START Data for the task

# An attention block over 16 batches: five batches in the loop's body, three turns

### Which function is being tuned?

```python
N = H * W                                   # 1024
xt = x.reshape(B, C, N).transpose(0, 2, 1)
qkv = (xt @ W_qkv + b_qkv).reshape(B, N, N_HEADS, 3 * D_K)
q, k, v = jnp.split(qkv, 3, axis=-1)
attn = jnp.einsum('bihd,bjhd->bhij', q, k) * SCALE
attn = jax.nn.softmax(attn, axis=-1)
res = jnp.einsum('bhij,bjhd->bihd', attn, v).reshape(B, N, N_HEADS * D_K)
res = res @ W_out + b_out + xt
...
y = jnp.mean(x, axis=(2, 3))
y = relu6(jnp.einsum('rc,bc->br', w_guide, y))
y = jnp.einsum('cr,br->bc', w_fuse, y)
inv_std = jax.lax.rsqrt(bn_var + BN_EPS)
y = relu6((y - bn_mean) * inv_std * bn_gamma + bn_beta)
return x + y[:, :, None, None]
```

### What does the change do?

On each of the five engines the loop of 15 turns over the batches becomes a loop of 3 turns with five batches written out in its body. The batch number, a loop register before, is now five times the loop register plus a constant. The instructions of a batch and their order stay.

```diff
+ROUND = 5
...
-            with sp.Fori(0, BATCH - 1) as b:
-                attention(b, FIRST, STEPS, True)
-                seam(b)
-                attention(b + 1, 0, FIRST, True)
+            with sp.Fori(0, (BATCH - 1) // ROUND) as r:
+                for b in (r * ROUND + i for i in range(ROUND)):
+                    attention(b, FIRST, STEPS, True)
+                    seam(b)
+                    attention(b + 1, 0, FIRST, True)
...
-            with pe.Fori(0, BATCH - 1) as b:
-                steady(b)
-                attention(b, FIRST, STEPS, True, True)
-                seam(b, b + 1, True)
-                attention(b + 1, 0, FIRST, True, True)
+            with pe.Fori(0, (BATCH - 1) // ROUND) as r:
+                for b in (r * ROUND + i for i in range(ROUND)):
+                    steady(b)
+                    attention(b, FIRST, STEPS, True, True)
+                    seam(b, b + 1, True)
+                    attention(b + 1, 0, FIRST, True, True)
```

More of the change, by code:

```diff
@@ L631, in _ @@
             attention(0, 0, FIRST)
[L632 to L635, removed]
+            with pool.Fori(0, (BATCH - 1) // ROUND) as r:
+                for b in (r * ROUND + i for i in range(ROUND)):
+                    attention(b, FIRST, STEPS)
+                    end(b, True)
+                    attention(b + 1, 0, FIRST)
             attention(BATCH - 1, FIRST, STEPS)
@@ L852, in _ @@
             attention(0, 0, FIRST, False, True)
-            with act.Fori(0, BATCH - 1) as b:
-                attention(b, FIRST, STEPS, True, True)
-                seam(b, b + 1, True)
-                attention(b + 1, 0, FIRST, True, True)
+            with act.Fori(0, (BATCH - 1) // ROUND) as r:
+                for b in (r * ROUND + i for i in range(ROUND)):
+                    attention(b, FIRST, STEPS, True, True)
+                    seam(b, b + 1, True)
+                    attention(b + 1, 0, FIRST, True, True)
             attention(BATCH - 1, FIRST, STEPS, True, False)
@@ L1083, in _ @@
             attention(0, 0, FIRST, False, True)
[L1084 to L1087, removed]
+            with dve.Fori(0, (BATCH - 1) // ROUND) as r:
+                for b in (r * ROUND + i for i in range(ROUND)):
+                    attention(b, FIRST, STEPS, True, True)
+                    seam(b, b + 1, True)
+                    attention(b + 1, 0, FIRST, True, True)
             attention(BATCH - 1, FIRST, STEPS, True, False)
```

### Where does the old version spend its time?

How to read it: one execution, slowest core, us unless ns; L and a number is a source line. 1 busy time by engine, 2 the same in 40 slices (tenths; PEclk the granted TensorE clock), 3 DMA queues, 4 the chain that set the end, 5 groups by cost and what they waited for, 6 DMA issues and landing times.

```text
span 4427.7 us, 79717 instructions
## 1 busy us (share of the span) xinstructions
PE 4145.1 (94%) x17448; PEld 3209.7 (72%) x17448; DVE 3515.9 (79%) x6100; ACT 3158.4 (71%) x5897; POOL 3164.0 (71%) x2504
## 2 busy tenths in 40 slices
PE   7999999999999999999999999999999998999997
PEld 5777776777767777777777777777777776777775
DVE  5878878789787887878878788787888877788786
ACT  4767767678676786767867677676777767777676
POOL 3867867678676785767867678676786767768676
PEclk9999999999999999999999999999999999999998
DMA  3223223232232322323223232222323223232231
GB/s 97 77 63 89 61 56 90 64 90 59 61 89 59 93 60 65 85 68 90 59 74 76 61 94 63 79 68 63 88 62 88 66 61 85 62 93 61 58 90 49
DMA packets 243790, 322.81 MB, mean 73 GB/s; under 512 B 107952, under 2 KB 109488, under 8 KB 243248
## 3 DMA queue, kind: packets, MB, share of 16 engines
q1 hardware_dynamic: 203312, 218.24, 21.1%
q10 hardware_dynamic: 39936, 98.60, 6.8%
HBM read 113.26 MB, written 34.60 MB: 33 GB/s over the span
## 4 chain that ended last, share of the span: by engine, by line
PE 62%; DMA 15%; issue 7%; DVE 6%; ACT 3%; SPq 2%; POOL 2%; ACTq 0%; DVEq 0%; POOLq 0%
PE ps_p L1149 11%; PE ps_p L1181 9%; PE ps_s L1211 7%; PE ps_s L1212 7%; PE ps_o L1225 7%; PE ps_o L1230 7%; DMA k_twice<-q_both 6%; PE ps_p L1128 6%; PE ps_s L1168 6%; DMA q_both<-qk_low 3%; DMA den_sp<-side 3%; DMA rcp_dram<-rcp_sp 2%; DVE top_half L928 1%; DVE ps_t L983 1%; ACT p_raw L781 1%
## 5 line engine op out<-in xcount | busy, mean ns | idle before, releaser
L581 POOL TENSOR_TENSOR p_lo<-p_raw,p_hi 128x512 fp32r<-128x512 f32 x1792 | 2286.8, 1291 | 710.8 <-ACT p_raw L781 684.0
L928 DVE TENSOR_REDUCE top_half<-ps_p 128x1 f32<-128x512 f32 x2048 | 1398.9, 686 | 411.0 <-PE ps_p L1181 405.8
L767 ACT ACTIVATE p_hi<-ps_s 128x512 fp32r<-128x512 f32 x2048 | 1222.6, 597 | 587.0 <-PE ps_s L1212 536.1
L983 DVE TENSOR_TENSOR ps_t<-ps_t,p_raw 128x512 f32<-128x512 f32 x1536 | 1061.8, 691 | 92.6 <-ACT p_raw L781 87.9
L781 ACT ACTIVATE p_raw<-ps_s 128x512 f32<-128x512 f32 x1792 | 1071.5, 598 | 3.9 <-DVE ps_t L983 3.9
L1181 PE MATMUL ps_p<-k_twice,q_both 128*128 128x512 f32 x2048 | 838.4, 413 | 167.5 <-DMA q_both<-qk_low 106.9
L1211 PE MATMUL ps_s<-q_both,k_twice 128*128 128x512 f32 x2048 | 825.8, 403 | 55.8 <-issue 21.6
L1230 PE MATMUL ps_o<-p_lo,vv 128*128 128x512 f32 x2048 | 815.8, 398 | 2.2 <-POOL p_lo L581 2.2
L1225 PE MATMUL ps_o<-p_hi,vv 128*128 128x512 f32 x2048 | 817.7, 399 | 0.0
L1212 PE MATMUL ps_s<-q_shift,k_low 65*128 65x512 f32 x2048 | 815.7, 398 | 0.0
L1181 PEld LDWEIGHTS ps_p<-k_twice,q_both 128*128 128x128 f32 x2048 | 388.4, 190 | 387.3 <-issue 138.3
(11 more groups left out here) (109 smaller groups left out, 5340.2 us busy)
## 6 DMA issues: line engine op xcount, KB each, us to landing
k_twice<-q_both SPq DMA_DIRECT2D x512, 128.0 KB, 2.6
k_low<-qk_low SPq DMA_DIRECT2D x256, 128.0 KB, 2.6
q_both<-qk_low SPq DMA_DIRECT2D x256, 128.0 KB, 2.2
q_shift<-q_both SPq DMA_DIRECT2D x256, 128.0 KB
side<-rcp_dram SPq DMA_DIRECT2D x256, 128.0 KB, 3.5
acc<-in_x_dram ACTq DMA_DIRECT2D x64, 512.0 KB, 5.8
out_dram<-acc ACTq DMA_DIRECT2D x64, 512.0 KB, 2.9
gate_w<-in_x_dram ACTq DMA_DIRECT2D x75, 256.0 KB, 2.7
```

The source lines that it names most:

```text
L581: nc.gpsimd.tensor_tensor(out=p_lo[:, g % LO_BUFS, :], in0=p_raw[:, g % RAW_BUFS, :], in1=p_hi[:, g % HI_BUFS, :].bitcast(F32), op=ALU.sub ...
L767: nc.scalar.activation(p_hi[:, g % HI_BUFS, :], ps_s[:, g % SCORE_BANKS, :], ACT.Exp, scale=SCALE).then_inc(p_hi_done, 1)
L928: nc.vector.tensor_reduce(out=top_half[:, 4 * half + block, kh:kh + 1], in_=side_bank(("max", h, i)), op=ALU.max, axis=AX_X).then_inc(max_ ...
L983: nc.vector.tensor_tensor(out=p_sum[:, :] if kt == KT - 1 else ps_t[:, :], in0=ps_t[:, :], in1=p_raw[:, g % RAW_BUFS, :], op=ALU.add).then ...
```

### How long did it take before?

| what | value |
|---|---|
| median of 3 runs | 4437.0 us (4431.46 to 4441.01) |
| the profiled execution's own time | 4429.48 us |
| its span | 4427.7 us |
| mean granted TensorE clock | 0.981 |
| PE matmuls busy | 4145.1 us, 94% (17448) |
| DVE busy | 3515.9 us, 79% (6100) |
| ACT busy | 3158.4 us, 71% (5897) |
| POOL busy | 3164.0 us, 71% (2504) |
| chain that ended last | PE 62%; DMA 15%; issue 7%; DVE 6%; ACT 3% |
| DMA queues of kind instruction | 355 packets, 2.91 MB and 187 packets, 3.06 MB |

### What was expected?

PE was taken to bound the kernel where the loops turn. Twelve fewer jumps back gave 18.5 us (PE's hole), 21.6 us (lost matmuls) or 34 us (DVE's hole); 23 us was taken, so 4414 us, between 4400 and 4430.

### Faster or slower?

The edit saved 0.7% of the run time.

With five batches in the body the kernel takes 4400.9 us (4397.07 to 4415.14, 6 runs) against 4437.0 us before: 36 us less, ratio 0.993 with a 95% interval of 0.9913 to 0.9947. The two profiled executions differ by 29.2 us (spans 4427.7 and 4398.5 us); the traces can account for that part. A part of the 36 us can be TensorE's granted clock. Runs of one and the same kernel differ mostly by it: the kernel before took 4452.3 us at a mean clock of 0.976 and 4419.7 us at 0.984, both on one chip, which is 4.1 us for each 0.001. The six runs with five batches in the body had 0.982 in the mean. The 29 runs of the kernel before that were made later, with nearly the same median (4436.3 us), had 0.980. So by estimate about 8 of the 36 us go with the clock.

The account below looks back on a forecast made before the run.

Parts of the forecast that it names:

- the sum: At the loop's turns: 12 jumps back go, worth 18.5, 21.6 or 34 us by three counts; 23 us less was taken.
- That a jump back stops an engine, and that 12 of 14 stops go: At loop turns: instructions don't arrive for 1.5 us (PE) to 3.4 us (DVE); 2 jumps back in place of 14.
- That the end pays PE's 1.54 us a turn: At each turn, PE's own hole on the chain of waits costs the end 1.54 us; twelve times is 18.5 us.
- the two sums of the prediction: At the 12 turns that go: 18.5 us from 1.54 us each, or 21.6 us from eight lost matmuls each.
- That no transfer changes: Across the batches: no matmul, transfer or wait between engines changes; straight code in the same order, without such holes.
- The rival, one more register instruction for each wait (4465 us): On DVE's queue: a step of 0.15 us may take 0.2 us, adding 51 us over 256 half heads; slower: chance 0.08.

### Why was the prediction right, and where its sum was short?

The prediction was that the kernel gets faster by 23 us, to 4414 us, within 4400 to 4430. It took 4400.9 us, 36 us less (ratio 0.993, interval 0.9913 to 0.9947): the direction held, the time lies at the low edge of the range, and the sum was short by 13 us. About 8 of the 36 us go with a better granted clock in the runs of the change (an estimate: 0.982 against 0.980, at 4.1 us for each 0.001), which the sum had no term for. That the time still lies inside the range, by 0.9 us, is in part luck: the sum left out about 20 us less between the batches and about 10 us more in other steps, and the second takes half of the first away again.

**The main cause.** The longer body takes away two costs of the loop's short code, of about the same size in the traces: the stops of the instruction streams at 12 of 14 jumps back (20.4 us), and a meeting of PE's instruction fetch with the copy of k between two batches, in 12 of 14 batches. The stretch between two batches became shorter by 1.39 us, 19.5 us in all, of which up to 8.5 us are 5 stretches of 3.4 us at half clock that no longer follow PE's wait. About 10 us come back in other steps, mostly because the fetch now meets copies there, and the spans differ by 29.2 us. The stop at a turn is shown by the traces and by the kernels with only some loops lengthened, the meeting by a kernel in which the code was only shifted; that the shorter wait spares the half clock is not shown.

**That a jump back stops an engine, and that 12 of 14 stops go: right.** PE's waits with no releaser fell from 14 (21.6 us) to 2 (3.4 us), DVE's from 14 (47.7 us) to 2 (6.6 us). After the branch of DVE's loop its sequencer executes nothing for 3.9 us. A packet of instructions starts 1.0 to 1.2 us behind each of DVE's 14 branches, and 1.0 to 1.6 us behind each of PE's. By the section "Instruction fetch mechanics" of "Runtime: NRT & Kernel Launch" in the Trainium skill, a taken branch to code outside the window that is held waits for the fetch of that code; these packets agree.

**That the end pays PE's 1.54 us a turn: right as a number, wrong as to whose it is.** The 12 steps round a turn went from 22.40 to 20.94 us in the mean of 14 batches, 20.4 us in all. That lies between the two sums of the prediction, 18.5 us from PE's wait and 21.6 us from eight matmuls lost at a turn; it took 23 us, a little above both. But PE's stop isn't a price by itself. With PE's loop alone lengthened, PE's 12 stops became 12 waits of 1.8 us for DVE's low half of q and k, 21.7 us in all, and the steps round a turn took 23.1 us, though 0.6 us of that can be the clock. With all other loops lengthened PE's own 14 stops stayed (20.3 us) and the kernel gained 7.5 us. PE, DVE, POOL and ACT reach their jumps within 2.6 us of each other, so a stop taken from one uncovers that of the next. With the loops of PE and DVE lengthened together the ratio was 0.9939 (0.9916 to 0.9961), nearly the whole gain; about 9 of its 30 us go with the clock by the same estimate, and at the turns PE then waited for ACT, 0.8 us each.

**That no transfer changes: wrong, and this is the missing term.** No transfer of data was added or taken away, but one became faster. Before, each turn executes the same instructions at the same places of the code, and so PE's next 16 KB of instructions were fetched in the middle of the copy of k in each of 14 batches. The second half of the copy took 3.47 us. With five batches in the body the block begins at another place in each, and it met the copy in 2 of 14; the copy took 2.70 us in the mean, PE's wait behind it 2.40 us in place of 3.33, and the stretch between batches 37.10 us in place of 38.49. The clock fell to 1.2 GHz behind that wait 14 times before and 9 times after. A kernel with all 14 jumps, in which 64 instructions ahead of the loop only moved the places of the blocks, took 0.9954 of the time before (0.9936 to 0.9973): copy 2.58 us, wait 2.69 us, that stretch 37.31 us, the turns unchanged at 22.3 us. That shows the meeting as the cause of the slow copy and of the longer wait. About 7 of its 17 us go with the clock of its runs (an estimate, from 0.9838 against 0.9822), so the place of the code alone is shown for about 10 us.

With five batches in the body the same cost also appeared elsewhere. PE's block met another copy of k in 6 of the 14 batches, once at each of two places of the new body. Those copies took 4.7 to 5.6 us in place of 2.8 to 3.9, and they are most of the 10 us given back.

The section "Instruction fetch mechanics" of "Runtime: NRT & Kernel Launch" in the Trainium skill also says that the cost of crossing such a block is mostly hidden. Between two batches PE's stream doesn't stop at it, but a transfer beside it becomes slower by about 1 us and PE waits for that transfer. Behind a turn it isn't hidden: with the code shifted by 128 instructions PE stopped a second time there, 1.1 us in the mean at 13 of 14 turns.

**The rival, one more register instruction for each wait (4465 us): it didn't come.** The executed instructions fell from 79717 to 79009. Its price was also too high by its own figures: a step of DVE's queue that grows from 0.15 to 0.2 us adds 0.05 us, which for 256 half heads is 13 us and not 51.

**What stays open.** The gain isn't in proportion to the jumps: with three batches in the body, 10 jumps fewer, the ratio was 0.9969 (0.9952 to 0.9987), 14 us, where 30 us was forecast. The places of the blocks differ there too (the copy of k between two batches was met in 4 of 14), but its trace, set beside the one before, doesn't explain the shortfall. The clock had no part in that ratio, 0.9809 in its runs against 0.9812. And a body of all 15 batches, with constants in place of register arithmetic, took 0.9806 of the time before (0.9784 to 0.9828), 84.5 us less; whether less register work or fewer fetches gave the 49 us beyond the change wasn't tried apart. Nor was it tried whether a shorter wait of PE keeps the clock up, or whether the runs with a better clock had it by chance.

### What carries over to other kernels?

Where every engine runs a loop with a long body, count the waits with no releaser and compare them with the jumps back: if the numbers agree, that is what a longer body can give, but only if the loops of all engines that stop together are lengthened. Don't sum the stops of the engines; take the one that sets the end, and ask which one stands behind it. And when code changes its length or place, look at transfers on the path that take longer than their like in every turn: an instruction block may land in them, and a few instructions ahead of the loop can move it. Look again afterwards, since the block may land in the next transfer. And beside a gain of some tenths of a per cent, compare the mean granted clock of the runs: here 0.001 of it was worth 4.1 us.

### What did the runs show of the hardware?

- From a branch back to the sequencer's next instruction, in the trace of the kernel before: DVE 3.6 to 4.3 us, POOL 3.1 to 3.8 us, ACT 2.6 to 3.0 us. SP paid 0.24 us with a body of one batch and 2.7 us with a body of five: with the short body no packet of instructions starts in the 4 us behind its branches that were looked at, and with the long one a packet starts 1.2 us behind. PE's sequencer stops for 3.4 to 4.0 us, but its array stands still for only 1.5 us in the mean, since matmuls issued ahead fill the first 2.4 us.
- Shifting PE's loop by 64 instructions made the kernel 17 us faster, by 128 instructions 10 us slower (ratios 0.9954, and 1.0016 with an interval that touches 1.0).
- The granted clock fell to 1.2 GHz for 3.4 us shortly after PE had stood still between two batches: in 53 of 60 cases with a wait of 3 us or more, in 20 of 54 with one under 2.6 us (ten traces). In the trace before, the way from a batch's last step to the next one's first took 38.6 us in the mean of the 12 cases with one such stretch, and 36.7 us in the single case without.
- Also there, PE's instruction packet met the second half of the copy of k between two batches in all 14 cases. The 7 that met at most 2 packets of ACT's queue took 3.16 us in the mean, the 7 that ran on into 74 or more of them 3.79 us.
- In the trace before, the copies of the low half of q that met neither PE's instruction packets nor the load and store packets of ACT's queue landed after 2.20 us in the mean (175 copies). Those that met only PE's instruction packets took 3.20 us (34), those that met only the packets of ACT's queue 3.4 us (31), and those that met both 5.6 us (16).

END Data for the task

> **Try it**:
All lines in the listing above between the line with "71% (2504) |" and the line with "- the two sums", inclusive, should be set down exactly, and no line outside that range.

> **Reply to the exercise**:
| POOL busy | 3164.0 us, 71% (2504) |
| chain that ended last | PE 62%; DMA 15%; issue 7%; DVE 6%; ACT 3% |
| DMA queues of kind instruction | 355 packets, 2.91 MB and 187 packets, 3.06 MB |

### What was expected?

PE was taken to bound the kernel where the loops turn. Twelve fewer jumps back gave 18.5 us (PE's hole), 21.6 us (lost matmuls) or 34 us (DVE's hole); 23 us was taken, so 4414 us, between 4400 and 4430.

### Faster or slower?

The edit saved 0.7% of the run time.

With five batches in the body the kernel takes 4400.9 us (4397.07 to 4415.14, 6 runs) against 4437.0 us before: 36 us less, ratio 0.993 with a 95% interval of 0.9913 to 0.9947. The two profiled executions differ by 29.2 us (spans 4427.7 and 4398.5 us); the traces can account for that part. A part of the 36 us can be TensorE's granted clock. Runs of one and the same kernel differ mostly by it: the kernel before took 4452.3 us at a mean clock of 0.976 and 4419.7 us at 0.984, both on one chip, which is 4.1 us for each 0.001. The six runs with five batches in the body had 0.982 in the mean. The 29 runs of the kernel before that were made later, with nearly the same median (4436.3 us), had 0.980. So by estimate about 8 of the 36 us go with the clock.

The account below looks back on a forecast made before the run.

Parts of the forecast that it names:

- the sum: At the loop's turns: 12 jumps back go, worth 18.5, 21.6 or 34 us by three counts; 23 us less was taken.
- That a jump back stops an engine, and that 12 of 14 stops go: At loop turns: instructions don't arrive for 1.5 us (PE) to 3.4 us (DVE); 2 jumps back in place of 14.
- That the end pays PE's 1.54 us a turn: At each turn, PE's own hole on the chain of waits costs the end 1.54 us; twelve times is 18.5 us.
- the two sums of the prediction: At the 12 turns that go: 18.5 us from 1.54 us each, or 21.6 us from eight lost matmuls each.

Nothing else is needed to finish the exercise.